Check every line below for the string "matter". Copy the ones that have it.

DATASET EXTRACT:
━━━━━━━━━━━━━━━━━━━━━━━━━━━━━━

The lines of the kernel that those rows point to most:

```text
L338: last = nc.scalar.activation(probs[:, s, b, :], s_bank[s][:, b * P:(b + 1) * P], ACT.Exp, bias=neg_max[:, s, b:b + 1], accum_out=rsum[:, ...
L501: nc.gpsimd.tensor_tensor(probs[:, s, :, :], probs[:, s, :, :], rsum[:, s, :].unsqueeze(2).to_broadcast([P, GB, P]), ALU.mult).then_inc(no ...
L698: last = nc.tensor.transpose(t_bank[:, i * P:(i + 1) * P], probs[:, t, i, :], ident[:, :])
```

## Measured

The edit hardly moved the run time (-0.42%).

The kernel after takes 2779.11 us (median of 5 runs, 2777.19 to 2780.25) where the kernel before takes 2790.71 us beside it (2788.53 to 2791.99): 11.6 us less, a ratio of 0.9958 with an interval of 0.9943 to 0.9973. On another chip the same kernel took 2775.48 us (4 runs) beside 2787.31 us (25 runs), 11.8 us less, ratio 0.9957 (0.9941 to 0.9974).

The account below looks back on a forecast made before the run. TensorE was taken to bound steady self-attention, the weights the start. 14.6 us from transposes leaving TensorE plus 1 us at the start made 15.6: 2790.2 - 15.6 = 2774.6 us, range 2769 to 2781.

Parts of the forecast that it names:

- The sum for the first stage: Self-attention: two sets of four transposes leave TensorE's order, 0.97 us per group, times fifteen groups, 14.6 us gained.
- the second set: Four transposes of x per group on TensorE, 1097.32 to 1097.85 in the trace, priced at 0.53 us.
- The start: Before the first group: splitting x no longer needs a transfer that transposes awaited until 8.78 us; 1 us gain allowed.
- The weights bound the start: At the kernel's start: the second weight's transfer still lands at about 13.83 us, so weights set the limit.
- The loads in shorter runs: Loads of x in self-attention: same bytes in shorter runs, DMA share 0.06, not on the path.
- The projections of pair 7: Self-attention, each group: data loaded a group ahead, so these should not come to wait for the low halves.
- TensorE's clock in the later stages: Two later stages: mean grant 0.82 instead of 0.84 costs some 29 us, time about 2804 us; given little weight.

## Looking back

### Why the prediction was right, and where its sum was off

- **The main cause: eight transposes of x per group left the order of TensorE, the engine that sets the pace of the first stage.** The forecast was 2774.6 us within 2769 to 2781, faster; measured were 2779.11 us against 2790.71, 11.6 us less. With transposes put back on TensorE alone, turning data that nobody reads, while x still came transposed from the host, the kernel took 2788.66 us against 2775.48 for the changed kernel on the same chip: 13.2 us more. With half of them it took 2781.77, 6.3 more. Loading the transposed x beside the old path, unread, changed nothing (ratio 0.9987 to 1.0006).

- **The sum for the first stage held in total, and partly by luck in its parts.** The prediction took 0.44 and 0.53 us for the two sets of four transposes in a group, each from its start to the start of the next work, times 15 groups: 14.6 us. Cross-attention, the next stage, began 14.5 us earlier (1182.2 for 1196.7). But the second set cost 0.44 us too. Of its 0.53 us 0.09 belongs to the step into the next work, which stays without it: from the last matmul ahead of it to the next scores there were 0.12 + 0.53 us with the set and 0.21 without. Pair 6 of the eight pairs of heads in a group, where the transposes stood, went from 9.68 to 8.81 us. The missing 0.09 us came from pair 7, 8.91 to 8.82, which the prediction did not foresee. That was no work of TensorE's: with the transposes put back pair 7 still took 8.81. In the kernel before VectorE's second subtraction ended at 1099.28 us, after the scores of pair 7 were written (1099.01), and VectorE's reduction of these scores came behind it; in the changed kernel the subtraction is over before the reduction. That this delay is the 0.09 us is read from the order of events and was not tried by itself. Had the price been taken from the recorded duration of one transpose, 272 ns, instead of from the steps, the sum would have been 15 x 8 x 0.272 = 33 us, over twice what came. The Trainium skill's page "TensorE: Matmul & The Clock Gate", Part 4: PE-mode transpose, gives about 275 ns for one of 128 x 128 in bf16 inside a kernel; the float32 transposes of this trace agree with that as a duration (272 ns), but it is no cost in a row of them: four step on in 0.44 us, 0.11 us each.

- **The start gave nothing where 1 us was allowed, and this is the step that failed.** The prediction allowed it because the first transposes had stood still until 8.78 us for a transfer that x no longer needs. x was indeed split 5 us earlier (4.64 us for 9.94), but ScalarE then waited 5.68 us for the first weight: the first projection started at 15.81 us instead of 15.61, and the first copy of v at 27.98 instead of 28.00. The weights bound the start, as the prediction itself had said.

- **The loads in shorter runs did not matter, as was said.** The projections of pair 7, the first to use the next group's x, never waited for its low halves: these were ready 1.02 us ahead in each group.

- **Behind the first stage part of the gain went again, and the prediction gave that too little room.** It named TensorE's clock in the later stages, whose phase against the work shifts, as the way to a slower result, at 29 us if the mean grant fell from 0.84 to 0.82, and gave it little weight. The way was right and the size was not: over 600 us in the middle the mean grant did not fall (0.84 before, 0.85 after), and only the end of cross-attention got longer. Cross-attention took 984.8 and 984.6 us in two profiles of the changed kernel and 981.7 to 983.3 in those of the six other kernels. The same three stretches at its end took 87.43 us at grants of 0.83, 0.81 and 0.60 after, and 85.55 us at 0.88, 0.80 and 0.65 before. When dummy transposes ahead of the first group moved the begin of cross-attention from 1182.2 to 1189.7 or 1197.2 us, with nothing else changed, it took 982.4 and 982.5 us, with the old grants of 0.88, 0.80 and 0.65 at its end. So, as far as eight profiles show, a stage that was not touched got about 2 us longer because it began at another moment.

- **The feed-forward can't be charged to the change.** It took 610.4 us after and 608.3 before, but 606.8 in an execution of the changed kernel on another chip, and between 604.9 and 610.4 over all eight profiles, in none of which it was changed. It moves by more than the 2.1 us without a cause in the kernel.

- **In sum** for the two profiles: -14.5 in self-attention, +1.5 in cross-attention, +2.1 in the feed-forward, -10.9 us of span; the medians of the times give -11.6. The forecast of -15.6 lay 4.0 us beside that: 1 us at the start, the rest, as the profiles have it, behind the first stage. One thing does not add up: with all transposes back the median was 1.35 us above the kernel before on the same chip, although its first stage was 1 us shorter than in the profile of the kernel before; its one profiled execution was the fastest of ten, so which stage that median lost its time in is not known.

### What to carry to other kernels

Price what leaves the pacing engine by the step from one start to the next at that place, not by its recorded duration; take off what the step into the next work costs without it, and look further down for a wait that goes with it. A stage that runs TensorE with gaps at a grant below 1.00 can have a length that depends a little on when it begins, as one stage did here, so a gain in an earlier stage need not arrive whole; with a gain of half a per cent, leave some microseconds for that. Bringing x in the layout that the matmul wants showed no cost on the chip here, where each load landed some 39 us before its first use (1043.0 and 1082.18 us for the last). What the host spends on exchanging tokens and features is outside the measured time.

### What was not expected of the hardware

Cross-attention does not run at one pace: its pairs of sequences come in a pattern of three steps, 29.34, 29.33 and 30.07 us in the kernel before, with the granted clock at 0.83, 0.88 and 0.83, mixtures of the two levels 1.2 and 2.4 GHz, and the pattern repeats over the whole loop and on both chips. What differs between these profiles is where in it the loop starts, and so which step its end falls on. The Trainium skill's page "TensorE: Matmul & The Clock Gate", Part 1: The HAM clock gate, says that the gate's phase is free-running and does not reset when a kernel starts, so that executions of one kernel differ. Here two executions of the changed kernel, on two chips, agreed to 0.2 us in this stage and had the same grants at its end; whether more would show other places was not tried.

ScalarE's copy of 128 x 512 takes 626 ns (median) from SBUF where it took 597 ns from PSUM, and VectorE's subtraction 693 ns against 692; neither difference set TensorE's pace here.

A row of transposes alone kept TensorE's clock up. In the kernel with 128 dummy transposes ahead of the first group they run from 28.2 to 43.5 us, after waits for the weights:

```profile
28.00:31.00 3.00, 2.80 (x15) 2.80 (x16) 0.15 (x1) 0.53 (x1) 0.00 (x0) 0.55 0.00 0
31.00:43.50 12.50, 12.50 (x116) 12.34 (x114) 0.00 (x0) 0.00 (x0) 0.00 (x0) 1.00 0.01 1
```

━━━━━━━━━━━━━━━━━━━━━━━━━━━━━━

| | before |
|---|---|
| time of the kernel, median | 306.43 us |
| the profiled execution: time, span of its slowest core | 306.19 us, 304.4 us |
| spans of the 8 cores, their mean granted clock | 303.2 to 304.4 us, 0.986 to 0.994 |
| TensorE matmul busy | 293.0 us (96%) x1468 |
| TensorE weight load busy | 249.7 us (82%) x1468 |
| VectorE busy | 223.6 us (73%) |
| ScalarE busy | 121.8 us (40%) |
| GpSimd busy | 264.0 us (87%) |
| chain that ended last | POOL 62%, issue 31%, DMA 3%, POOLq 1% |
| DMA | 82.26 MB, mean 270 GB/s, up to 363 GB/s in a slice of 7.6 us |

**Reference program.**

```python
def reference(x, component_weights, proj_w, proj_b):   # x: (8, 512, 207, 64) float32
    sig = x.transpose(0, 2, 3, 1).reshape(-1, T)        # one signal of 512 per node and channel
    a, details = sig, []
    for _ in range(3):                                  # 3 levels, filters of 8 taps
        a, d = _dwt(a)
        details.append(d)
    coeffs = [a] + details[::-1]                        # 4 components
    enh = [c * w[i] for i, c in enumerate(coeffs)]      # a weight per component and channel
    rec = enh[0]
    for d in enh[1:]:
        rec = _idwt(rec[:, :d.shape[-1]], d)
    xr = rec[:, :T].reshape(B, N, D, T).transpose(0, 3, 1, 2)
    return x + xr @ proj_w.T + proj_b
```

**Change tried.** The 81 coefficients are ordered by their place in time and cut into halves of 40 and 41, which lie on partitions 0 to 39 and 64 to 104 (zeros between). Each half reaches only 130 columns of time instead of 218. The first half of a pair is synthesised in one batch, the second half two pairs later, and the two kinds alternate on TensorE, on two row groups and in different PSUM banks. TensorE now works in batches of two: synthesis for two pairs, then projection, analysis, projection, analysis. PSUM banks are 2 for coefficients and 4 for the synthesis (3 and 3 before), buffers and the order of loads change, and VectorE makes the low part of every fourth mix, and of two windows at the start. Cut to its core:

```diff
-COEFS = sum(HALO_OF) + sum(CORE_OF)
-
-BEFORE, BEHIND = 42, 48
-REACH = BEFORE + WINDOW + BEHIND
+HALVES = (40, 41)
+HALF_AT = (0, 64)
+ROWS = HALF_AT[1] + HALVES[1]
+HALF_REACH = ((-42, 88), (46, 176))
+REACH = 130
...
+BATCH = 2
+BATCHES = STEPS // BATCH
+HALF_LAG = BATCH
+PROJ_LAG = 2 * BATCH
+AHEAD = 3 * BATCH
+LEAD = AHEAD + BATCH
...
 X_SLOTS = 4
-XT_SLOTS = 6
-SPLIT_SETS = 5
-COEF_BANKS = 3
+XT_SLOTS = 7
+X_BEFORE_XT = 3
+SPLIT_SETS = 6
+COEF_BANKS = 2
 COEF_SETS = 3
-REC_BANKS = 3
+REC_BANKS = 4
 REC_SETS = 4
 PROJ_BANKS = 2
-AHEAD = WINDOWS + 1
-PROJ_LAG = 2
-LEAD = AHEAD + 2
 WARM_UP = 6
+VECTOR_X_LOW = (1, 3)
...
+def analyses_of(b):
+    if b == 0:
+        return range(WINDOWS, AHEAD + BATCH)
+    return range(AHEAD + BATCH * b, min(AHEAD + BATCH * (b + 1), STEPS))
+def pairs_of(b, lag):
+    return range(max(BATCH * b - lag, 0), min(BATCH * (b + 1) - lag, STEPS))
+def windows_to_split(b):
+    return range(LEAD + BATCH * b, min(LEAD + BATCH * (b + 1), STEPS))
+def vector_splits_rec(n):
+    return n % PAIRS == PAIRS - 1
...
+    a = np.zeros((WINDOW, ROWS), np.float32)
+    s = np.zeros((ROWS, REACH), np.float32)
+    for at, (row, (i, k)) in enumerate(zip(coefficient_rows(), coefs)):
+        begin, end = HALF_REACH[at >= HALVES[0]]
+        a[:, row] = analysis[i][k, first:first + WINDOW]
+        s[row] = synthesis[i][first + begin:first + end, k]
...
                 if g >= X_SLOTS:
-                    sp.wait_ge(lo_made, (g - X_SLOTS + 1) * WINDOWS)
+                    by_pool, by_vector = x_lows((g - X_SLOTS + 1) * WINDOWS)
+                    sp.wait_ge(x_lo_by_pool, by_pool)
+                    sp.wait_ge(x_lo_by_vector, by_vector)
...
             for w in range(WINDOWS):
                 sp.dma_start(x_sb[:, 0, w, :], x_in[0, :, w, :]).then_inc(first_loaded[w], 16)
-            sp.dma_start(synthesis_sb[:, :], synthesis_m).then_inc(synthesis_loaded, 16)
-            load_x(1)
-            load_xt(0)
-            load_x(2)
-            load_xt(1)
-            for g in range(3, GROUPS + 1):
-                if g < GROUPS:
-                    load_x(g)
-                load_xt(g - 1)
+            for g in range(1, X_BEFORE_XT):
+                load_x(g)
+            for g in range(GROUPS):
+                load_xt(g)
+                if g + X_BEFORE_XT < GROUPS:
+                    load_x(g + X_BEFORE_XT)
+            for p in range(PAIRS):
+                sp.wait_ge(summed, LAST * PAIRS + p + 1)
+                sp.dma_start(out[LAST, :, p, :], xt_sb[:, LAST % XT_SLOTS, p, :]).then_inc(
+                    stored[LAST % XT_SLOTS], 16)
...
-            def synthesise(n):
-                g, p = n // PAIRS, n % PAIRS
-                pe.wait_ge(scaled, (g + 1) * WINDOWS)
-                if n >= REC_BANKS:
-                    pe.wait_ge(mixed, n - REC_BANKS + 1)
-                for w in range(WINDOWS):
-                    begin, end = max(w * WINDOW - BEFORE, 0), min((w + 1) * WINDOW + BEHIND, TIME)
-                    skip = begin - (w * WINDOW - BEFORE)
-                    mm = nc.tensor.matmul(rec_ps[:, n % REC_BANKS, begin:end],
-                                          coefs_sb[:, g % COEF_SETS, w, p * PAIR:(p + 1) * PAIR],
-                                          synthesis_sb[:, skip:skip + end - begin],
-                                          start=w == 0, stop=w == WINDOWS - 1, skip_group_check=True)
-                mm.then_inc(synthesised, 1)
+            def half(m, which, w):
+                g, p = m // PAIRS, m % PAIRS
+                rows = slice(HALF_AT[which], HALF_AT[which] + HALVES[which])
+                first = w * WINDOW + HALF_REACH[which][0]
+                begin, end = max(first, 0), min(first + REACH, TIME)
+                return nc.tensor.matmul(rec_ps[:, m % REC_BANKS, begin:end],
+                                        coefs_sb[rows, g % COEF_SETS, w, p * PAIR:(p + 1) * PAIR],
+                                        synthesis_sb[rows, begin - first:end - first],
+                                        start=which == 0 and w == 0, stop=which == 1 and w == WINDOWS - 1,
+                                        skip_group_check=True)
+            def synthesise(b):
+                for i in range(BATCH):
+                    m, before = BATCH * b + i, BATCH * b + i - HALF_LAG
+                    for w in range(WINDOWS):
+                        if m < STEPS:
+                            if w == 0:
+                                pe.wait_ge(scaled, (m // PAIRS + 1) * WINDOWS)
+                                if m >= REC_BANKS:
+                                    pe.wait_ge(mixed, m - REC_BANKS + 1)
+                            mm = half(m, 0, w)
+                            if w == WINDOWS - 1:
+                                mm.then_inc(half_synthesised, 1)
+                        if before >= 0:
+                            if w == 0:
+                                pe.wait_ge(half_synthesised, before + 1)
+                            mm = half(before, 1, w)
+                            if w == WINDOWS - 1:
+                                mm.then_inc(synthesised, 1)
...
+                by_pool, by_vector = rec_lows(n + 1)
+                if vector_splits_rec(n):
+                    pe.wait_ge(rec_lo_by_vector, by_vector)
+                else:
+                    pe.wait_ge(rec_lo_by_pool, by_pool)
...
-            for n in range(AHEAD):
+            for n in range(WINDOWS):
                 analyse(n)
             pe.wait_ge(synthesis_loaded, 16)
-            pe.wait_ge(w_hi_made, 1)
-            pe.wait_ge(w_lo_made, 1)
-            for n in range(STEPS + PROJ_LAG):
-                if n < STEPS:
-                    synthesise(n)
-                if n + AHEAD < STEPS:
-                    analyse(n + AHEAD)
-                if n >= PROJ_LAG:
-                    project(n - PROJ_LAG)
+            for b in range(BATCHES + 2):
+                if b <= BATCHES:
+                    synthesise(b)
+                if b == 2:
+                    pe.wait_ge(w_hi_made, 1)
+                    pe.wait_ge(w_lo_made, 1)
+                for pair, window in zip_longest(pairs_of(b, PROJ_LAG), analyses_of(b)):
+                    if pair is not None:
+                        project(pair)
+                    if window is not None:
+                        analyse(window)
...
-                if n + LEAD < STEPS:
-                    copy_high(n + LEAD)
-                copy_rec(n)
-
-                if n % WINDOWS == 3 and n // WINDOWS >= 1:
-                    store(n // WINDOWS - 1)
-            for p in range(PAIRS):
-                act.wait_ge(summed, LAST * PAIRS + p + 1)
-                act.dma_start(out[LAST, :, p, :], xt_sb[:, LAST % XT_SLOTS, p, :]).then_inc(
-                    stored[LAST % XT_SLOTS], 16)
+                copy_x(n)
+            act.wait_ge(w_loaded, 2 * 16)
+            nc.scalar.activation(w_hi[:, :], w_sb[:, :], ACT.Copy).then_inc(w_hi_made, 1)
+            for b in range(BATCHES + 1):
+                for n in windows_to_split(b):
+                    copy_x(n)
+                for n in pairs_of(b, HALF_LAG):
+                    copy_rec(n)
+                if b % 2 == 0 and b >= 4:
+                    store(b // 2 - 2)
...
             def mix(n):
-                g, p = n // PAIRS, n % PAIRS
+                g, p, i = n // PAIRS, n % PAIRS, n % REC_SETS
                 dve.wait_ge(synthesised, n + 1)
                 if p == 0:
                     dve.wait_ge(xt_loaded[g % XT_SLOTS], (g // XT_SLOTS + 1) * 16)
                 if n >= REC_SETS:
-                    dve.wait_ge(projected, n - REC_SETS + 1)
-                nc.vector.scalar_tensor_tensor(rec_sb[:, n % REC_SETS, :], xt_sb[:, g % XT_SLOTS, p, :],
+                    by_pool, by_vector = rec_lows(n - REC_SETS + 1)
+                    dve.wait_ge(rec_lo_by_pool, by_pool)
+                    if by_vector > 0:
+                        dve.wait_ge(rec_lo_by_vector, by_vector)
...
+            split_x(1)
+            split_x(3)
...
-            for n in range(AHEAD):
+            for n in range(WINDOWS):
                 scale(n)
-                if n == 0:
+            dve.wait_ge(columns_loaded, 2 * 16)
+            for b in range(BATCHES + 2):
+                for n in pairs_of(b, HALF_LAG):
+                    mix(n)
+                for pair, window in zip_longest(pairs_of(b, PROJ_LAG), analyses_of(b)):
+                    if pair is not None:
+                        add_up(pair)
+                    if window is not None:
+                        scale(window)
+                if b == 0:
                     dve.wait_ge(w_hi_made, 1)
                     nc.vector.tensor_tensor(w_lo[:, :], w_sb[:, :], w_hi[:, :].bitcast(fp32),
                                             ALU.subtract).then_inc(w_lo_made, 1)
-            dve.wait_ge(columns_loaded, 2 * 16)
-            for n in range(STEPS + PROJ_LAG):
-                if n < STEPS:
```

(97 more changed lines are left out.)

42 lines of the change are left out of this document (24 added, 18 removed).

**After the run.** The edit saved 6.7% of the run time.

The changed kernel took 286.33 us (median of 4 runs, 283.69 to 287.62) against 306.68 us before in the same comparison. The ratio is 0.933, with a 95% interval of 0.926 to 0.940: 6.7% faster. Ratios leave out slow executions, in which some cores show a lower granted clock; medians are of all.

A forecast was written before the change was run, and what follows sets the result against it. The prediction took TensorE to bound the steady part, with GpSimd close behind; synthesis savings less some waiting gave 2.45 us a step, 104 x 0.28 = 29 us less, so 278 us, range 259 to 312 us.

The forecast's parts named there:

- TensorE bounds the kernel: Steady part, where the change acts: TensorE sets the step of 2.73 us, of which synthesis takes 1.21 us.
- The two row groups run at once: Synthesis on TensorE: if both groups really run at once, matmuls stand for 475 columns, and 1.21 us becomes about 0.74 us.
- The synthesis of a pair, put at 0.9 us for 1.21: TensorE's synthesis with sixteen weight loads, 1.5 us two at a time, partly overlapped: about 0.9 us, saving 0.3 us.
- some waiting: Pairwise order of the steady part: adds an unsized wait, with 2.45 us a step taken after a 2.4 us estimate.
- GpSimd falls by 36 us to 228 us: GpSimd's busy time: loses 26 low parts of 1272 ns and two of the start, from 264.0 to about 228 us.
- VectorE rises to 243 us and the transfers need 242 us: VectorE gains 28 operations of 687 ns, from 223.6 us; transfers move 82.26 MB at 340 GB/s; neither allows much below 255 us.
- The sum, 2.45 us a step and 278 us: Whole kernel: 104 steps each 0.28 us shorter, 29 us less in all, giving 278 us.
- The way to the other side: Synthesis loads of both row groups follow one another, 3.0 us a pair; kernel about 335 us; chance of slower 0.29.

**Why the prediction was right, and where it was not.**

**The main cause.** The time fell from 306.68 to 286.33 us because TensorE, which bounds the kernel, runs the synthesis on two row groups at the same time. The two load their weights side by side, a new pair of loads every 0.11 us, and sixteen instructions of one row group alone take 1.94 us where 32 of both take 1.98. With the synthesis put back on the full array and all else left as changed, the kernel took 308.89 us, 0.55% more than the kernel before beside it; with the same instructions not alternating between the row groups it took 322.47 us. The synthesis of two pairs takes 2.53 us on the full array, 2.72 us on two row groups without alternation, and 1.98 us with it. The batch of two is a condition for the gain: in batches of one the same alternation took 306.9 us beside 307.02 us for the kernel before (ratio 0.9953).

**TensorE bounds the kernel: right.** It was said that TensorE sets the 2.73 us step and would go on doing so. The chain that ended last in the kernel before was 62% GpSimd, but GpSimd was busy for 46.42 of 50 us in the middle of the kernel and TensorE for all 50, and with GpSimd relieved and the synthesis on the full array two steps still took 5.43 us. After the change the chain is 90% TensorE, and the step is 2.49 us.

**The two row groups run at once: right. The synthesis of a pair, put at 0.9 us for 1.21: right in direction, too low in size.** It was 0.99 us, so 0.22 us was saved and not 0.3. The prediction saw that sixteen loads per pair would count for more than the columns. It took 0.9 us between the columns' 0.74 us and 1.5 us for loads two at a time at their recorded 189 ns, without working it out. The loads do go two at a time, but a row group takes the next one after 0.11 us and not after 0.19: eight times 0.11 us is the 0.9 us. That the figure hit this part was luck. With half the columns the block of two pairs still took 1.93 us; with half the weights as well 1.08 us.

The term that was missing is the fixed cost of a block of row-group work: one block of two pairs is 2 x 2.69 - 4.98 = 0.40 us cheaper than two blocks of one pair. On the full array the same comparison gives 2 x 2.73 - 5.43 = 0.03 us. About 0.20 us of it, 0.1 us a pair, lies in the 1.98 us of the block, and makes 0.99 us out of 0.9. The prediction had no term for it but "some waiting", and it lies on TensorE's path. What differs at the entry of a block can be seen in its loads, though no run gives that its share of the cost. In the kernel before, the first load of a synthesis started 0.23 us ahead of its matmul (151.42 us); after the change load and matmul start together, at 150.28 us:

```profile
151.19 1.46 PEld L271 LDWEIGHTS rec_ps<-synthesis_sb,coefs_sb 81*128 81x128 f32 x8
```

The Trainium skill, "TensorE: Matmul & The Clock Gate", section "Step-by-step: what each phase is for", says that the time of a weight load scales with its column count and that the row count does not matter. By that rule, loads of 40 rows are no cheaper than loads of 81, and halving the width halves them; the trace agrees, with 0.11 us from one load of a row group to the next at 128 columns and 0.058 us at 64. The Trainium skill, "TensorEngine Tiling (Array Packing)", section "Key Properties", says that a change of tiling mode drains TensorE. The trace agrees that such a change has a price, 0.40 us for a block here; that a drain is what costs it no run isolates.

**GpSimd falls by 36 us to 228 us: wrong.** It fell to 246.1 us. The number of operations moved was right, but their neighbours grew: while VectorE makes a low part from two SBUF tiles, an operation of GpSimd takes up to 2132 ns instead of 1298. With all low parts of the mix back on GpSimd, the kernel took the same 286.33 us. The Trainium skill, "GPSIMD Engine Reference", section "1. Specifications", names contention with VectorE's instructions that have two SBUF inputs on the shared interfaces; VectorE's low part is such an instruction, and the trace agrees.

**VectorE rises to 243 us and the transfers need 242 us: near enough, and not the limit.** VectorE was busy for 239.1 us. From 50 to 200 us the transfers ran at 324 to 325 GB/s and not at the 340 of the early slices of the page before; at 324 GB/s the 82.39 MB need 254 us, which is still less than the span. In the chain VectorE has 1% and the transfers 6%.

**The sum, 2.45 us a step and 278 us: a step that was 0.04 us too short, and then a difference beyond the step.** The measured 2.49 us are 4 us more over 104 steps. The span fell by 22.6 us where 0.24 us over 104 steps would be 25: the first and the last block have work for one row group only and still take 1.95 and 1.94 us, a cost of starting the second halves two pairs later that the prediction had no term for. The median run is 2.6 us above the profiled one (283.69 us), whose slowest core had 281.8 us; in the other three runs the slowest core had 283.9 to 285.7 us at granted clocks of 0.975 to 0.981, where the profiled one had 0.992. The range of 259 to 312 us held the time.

━━━━━━━━━━━━━━━━━━━━━━━━━━━━━━

YOUR RESPONSE:
- **The loads in shorter runs did not matter, as was said.** The projections of pair 7, the first to use the next group's x, never waited for its low halves: these were ready 1.02 us ahead in each group.
The Trainium skill, "TensorE: Matmul & The Clock Gate", section "Step-by-step: what each phase is for", says that the time of a weight load scales with its column count and that the row count does not matter. By that rule, loads of 40 rows are no cheaper than loads of 81, and halving the width halves them; the trace agrees, with 0.11 us from one load of a row group to the next at 128 columns and 0.058 us at 64. The Trainium skill, "TensorEngine Tiling (Array Packing)", section "Key Properties", says that a change of tiling mode drains TensorE. The trace agrees that such a change has a price, 0.40 us for a block here; that a drain is what costs it no run isolates.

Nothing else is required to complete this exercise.